What to produce – Show every line of the records below that contains the word "behind".

_ _ _ _

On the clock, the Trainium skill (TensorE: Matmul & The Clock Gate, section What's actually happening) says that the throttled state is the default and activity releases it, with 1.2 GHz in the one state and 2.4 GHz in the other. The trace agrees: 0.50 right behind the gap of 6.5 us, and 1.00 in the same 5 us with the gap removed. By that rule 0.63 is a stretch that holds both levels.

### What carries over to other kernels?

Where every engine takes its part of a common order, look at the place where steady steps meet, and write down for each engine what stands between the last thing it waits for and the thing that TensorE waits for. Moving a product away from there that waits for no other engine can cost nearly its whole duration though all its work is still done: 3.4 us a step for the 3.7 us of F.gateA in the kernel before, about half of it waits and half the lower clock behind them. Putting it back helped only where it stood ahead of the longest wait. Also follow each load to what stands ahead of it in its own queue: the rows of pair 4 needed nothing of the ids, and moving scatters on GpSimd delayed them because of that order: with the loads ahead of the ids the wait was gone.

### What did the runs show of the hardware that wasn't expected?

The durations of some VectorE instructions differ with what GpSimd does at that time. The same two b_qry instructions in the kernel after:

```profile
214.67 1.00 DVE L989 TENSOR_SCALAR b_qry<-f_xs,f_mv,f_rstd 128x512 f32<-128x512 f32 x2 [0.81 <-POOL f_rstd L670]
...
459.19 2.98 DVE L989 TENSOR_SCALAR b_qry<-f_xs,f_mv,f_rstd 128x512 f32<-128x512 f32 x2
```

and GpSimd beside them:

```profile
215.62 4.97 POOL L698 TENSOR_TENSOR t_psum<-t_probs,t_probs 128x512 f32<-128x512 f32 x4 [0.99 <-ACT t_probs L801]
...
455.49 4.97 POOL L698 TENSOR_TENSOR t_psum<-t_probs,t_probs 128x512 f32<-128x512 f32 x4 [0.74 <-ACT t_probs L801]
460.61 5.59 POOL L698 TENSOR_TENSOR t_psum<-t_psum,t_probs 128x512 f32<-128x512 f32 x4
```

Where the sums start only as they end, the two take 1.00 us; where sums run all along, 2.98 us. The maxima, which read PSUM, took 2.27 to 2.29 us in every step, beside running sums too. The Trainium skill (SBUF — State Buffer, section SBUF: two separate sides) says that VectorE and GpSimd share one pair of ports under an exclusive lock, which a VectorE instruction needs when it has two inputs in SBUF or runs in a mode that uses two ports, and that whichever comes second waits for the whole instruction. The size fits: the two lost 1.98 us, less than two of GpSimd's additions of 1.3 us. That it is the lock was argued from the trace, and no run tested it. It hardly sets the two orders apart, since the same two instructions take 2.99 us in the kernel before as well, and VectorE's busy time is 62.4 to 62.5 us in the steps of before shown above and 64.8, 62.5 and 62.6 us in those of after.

_ _ _ _

Reply to the exercise –
On the clock, the Trainium skill (TensorE: Matmul & The Clock Gate, section What's actually happening) says that the throttled state is the default and activity releases it, with 1.2 GHz in the one state and 2.4 GHz in the other. The trace agrees: 0.50 right behind the gap of 6.5 us, and 1.00 in the same 5 us with the gap removed. By that rule 0.63 is a stretch that holds both levels.
Where every engine takes its part of a common order, look at the place where steady steps meet, and write down for each engine what stands between the last thing it waits for and the thing that TensorE waits for. Moving a product away from there that waits for no other engine can cost nearly its whole duration though all its work is still done: 3.4 us a step for the 3.7 us of F.gateA in the kernel before, about half of it waits and half the lower clock behind them. Putting it back helped only where it stood ahead of the longest wait. Also follow each load to what stands ahead of it in its own queue: the rows of pair 4 needed nothing of the ids, and moving scatters on GpSimd delayed them because of that order: with the loads ahead of the ids the wait was gone.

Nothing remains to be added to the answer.